Gingerly, he parted the brush and walked a little way into the woods. He didn’t see even a trace of a track. But as he kept on a bit, he heard water and followed the sound, which seemed to be just ahead of the next line of trees. He was deceived. He walked for fifteen minutes before he came to it. “Cross it,” she’d said, and he thought there would be a bridge of some sort. There was none. He looked across and saw hills. It must be there. Right there. He calculated that he could just make it in the hour or so left before he should be back on the road. He sat down, took off his shoes and socks, stuffed the socks in his pocket, and rolled up his pants. Holding his shoes in his hand, he waded in. Unprepared for the coldness of the water and the slimy stones at the bottom, he slipped to one knee and soaked his shoes trying to break his fall. He righted himself with difficulty and poured the water out of his shoes. Since he was already wet, there was no point in turning back; he waded on out. After half a minute, the creek bed dropped six inches and he fell again, only now he went completely under and got a glimpse of small silvery translucent fish as his head went down. Snorting water, he cursed the creek, which was too shallow to swim and too rocky to walk. He should have pulled a stick to check depth before he put his foot down, but his excitement had been too great. He went on, feeling with his toes for firm footing before he put his weight down.
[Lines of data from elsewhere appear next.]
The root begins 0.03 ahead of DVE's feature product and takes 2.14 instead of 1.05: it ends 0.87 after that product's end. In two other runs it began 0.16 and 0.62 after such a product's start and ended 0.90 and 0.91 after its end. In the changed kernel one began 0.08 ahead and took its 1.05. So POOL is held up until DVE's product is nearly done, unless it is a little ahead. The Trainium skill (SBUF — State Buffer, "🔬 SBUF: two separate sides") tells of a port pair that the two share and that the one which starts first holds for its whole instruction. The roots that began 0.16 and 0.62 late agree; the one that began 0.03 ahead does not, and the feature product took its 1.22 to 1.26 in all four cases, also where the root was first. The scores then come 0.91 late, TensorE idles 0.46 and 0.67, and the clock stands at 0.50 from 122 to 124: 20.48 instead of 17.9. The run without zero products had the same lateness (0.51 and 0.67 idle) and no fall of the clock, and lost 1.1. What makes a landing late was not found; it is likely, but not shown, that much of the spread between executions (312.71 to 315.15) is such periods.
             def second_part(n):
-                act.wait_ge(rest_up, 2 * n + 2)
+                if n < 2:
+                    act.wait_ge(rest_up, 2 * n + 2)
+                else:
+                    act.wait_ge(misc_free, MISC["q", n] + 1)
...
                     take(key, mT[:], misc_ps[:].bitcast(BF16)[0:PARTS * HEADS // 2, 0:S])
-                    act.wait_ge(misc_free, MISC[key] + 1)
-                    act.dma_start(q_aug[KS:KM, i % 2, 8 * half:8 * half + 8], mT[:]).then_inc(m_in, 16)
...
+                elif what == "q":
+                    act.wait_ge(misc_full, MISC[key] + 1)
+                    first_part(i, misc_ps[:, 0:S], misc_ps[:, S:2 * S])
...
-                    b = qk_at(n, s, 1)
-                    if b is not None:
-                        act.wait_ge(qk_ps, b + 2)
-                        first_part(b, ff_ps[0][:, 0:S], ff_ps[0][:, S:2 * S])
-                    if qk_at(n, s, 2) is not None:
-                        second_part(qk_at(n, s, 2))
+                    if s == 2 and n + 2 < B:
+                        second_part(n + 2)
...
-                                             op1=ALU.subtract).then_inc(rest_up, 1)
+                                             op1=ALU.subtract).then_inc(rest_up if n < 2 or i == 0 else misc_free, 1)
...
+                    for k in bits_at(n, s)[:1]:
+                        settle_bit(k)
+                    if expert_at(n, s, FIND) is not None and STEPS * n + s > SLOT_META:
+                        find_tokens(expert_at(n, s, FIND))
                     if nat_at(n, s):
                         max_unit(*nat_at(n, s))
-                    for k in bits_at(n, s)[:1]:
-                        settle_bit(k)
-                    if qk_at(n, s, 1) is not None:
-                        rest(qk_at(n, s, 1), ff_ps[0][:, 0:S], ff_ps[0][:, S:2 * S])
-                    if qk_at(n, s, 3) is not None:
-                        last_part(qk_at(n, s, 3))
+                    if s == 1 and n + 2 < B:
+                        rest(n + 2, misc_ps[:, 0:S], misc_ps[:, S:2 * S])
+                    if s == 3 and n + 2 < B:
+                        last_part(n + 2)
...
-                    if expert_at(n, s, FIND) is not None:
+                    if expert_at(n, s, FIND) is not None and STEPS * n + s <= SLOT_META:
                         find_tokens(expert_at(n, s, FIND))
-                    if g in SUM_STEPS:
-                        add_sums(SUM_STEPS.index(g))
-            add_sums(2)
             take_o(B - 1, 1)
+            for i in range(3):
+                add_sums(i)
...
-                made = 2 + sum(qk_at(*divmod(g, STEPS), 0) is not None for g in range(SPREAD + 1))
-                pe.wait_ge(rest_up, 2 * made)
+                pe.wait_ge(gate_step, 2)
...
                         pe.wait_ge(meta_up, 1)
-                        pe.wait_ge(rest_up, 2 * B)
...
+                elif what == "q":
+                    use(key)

It was slow moving—the water was about two or three feet deep and some twelve yards wide. If he hadn’t been so eager, maybe he could have found a narrower part to cross. Thoughts of what he should have done instead of just plunging in, fruitless as they were, irritated him so that they kept him moving until he made it to the other side. He threw his shoes on the dry ground and hoisted himself up and out on the bank. Breathless, he reached for his cigarettes and found them soaked. He lay back on the grass and let the high sunshine warm him. He opened his mouth so the clear air could bathe his tongue.